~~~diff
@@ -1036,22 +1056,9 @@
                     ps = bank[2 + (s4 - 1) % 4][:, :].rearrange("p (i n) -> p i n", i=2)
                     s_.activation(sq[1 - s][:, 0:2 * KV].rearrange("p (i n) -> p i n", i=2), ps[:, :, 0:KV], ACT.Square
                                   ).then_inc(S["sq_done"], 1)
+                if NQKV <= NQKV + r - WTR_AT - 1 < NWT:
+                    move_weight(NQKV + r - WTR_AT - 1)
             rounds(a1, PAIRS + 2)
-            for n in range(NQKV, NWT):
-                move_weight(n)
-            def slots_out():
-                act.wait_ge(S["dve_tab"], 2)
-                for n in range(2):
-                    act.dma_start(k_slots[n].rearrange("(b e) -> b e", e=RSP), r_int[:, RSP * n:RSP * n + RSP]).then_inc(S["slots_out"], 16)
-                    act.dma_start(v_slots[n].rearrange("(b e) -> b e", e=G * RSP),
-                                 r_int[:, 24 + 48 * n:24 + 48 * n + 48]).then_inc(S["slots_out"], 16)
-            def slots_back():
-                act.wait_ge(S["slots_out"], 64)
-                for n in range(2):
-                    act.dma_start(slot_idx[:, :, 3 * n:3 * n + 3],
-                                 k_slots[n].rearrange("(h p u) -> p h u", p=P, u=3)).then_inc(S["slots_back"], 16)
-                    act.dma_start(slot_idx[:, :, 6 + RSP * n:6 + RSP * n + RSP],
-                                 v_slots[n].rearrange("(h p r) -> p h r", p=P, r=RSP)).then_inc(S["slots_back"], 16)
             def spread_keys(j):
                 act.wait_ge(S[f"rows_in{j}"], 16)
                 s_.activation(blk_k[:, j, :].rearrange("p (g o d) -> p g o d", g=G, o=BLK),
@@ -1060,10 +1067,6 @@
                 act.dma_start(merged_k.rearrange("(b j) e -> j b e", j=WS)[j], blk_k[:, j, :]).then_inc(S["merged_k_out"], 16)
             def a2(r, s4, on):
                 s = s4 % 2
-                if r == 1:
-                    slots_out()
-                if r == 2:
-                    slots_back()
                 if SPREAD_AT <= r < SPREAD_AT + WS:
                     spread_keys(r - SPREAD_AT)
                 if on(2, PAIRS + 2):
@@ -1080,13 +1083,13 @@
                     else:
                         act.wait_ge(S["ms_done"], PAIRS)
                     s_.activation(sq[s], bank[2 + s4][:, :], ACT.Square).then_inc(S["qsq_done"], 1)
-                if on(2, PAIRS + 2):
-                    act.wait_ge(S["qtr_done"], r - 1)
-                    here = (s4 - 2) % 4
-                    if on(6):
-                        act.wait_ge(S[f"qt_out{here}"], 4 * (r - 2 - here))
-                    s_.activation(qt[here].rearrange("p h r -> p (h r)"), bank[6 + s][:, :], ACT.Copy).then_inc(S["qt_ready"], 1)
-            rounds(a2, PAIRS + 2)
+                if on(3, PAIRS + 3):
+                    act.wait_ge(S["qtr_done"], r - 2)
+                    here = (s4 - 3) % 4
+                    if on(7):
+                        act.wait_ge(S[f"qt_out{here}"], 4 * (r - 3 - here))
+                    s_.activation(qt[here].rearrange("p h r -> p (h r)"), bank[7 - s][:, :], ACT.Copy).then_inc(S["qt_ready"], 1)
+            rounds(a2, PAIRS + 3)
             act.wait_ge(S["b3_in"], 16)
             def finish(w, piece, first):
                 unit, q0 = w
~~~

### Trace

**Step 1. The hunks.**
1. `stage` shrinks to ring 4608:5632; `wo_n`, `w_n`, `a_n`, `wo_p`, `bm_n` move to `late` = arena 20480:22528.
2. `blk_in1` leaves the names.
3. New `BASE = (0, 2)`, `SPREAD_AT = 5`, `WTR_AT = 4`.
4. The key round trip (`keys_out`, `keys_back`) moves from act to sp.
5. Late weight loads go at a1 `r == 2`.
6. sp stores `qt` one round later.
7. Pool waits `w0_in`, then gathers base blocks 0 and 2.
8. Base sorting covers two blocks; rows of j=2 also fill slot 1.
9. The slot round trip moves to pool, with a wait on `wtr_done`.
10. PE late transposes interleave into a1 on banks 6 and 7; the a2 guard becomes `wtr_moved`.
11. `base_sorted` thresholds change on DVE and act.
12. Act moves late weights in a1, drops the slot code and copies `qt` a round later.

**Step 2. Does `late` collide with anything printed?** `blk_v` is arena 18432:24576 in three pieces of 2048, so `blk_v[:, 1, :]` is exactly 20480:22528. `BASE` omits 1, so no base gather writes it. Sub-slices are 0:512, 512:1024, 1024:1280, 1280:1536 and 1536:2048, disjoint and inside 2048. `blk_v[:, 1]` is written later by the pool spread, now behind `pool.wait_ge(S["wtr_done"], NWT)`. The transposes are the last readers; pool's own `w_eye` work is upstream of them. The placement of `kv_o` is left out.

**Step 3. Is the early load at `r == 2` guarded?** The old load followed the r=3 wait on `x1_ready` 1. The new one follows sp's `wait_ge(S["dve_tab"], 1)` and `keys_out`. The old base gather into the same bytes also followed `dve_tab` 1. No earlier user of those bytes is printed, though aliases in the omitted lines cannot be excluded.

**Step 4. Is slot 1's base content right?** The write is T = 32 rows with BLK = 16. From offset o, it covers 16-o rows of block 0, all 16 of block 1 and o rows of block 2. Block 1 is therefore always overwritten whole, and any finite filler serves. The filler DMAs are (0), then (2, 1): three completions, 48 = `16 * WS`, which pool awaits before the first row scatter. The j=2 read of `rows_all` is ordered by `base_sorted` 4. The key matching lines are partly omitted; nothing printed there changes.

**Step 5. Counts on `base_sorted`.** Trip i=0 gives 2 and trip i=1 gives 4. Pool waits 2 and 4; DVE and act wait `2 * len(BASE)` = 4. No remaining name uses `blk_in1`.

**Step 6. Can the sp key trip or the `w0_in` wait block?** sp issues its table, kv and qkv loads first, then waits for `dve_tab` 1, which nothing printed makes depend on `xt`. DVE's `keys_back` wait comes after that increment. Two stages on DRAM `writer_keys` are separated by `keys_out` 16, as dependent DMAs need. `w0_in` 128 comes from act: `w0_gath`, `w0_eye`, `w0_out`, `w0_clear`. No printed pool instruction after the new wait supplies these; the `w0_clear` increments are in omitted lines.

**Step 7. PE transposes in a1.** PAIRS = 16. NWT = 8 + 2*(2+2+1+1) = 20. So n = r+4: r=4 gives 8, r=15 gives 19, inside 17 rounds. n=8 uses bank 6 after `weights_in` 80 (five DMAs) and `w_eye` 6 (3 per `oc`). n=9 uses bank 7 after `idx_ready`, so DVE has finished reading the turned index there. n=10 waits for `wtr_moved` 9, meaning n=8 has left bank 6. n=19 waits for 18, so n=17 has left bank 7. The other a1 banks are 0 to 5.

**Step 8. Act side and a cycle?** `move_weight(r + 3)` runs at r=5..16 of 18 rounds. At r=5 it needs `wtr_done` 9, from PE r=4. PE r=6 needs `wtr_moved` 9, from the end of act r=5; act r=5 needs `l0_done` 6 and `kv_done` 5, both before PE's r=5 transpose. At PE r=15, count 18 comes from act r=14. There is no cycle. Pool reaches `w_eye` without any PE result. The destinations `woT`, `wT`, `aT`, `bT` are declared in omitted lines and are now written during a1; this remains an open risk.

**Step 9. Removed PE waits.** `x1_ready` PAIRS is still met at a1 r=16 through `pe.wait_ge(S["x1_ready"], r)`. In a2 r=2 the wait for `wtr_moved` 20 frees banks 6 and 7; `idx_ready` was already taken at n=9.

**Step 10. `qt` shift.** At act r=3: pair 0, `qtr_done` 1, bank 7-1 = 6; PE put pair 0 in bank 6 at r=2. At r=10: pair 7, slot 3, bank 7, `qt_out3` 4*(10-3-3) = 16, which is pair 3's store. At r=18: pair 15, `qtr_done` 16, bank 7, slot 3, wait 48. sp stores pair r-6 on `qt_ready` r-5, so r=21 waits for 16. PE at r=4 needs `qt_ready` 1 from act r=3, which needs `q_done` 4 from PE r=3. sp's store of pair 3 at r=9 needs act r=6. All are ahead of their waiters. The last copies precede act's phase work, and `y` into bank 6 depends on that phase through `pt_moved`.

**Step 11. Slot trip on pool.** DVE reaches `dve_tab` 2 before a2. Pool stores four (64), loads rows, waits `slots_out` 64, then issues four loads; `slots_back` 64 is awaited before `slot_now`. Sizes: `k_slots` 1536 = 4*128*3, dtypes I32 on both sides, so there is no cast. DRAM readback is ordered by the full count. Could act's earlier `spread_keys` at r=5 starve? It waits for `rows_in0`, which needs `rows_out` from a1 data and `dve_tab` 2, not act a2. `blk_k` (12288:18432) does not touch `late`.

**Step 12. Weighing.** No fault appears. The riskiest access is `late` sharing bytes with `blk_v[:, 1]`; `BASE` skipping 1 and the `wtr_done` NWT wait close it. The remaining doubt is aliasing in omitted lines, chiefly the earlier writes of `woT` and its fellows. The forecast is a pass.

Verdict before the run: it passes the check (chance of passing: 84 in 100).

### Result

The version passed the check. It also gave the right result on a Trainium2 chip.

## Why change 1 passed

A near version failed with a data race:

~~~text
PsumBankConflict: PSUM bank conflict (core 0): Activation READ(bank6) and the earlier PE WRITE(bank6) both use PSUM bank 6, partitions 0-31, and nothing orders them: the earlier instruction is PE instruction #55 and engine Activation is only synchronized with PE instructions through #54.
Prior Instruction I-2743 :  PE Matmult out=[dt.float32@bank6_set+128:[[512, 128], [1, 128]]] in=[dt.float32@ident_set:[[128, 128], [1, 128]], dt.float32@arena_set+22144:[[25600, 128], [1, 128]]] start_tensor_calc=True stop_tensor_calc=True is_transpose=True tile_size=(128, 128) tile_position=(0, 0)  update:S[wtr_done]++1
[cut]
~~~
..............................
• Task to complete
Lines holding "covers" are the ones to copy; find all of them in the listing.

• Solved problem
8. Base sorting covers two blocks; rows of j=2 also fill slot 1.
**Step 4. Is slot 1's base content right?** The write is T = 32 rows with BLK = 16. From offset o, it covers 16-o rows of block 0, all 16 of block 1 and o rows of block 2. Block 1 is therefore always overwritten whole, and any finite filler serves. The filler DMAs are (0), then (2, 1): three completions, 48 = `16 * WS`, which pool awaits before the first row scatter. The j=2 read of `rows_all` is ordered by `base_sorted` 4. The key matching lines are partly omitted; nothing printed there changes.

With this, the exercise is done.